THE SIDES, ENDS and INTERNAL WALLS
Two strips of the ply were cut slightly oversize and the sides marked out. All windows were marked out with square corners at first, and then carefully drilled to give the approximate radius of the curved corners where appropriate. Unlike the 2-BIL where additional strength and straightness could be provided by the presence of individual compartments, giving a sort of honeycomb effect, the Pullman Car was of open saloon design with just three cross-partitions. These therefore need to be fairly robust and so these, together with an additional one at each end of the main body area were cut with the correct roof profile and deep enough to fit through slots in the floor and then glued and screwed to 2"x1" cross bearers under the floor. Sections were removed to allow the subsequent insertion of glazed doors. At the top of each partition, additional 2x1 sections were glued and screwed to enable the roof section securing bolts to be held in place. The sides were then fixed in place to the sub-frame, and strips of beading glued to form a strengthening fillet between the sides and each internal wall. Once everything looked right, attention turned to the ends.
Internal walls and the outside ends clamped in place
THE ENDS End details, such as the electrical boxes were made from scrap wood, lengths of wire and then glued and screwed in place, while the corridor connections were made up of a sandwich of plywood and sponge-filled plastic sheet as used on car fascias and interiors. This not only gives the right look and feel but also allows a degree of compression - just like sprung buffers, everybody seems to want to push it to see if it moves! The doors were adorned with handrails from steel rod held in place by 5 gauge loco handrail knobs and door handles from filed metal rod. The actual entry steps were fashioned from chequer-plated aluminium.
THE ROOF The roof for each coach was fabricated from fibre-glass.
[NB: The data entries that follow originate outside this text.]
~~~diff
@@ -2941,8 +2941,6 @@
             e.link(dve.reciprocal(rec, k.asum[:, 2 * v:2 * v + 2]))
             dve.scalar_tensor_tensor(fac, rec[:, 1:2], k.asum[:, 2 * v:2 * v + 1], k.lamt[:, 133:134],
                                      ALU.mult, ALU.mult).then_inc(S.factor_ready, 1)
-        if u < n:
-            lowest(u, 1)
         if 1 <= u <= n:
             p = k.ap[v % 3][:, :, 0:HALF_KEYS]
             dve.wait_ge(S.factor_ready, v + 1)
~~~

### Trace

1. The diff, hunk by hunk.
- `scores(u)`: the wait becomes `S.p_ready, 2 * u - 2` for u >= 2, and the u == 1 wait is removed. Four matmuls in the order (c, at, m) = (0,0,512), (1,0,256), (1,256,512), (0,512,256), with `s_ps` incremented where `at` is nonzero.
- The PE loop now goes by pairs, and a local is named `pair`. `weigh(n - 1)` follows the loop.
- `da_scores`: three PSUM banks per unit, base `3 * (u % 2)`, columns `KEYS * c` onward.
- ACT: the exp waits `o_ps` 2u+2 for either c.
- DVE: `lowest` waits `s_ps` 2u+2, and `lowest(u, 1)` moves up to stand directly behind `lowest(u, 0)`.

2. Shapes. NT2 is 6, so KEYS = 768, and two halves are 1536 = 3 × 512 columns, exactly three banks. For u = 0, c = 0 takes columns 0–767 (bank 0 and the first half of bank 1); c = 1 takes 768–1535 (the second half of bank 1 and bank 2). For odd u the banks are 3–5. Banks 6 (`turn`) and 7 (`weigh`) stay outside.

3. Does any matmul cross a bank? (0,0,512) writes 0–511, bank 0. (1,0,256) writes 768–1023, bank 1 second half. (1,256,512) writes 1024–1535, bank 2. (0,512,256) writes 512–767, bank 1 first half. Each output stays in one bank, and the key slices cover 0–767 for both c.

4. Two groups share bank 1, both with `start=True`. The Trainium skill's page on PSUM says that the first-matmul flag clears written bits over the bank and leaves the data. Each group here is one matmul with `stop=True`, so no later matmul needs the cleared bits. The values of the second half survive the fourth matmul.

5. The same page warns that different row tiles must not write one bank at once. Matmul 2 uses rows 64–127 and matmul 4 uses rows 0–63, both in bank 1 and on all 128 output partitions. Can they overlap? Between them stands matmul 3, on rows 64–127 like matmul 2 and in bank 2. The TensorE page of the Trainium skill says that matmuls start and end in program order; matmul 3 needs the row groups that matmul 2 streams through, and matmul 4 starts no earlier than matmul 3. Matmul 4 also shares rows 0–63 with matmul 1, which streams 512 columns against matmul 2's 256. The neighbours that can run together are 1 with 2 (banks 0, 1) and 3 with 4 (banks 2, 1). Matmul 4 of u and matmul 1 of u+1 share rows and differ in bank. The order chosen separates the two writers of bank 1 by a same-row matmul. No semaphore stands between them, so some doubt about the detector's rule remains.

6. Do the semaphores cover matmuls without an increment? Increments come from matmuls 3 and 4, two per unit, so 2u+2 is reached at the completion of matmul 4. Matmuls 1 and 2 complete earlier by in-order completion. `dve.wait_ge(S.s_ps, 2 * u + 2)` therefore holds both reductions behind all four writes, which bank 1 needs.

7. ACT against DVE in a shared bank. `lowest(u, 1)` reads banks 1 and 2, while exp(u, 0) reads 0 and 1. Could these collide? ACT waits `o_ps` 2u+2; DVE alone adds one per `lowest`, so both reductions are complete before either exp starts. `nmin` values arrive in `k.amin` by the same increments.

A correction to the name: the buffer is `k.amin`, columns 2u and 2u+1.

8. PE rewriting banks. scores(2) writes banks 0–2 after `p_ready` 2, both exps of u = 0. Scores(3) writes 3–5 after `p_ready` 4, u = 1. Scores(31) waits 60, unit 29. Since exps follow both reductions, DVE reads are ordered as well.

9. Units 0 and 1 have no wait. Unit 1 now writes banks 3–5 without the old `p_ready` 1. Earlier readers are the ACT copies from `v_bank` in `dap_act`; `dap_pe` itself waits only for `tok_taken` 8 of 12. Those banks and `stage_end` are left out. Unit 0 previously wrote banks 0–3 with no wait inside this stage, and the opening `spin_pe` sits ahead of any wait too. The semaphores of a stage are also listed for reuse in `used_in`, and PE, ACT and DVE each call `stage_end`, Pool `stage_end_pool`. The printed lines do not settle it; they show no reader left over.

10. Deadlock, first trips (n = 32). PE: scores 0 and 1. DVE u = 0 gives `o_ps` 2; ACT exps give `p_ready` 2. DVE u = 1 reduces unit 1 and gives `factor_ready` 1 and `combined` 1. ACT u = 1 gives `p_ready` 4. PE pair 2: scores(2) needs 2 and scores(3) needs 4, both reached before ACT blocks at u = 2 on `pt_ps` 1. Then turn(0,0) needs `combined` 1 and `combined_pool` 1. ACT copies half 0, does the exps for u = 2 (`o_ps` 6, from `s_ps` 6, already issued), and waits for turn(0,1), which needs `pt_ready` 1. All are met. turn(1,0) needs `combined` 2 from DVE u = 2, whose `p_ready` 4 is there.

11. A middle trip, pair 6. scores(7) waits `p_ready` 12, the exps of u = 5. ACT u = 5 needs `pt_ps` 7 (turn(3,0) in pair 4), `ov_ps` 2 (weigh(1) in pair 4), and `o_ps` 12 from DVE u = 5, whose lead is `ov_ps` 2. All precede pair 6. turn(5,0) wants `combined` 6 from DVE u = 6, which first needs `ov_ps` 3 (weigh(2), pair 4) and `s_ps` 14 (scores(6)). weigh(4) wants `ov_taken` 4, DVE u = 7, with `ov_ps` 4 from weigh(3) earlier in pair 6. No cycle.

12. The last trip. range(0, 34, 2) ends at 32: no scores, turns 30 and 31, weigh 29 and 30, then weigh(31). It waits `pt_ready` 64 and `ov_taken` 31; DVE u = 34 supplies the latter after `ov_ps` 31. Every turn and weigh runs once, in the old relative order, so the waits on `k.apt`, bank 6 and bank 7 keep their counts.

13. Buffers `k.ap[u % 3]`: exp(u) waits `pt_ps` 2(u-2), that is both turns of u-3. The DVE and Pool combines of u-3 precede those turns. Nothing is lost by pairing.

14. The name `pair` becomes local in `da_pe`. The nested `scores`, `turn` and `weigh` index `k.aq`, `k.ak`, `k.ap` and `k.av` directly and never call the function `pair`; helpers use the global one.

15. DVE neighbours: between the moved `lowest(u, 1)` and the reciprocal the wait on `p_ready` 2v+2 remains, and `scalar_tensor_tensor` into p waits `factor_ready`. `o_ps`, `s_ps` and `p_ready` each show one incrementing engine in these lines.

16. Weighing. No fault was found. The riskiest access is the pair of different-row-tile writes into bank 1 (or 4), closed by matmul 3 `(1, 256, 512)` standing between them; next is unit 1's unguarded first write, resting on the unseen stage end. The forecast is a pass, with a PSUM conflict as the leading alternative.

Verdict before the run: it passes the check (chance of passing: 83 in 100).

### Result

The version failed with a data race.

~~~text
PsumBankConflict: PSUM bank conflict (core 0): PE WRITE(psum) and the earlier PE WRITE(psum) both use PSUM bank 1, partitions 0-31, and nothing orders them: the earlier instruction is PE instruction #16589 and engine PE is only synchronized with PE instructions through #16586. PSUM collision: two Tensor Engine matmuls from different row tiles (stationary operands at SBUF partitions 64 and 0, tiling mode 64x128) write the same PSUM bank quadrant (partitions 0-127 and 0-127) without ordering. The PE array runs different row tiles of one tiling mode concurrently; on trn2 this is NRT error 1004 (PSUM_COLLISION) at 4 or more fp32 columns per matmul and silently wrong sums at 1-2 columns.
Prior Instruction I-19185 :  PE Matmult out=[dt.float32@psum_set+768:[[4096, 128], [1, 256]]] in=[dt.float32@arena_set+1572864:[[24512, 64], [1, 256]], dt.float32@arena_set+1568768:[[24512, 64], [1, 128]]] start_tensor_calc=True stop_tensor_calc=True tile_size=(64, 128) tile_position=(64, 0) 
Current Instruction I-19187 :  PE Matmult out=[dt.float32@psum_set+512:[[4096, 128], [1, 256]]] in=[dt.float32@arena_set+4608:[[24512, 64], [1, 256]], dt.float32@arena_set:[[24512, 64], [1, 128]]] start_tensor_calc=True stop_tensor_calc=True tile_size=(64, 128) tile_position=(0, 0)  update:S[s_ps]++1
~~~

A fellow member at the Wortley Top Forge Model Engineers volunteered to supply these, in any length sections required, and their use on the 2-BIL bore suitable testimony of the look and strength of this form of roofing. To the purist, the profile of the roof is actually wrong for a Pullman but the prospect of trying to build a properly shaped roof any other way did not bear thinking about! Like the 2-BIL, I had planned to keep the roof plain to enable passengers to sit astride. However, to date, everybody I've spoken to has made it clear that it would be lunacy to allow riders due to the damage which would be done to the coach from shoes and boots kicking against the sides! nevertheless, I have still not added ventilators or other detail to the roof ......... yet!
THE UNDERFRAME The underframes were made from box section mild steel and welded up by a friend using an old door as a means of holding the various steel parts together and in line. They were then thoroughly cleaned up and painted using Hammerite black. Holes were drilled in the underframes and the inside of the coach bodies, and the two parts united with heavy duty nuts and bolts. The underframe is not a true replica of the protoype, but by using the conventional design of trusses under the solebars, this gives something for the coach to stand on when not mounted on its bogies - and it looks OK so I'm happy with it!
Like the underframe, the bogies are not accurate but instead are based on the tried and tested design we developed at Wortley Top Forge and have stood the test of time on the 2-BIL and some of our other coaching stock. At least the wheelbase and the wheels are scale!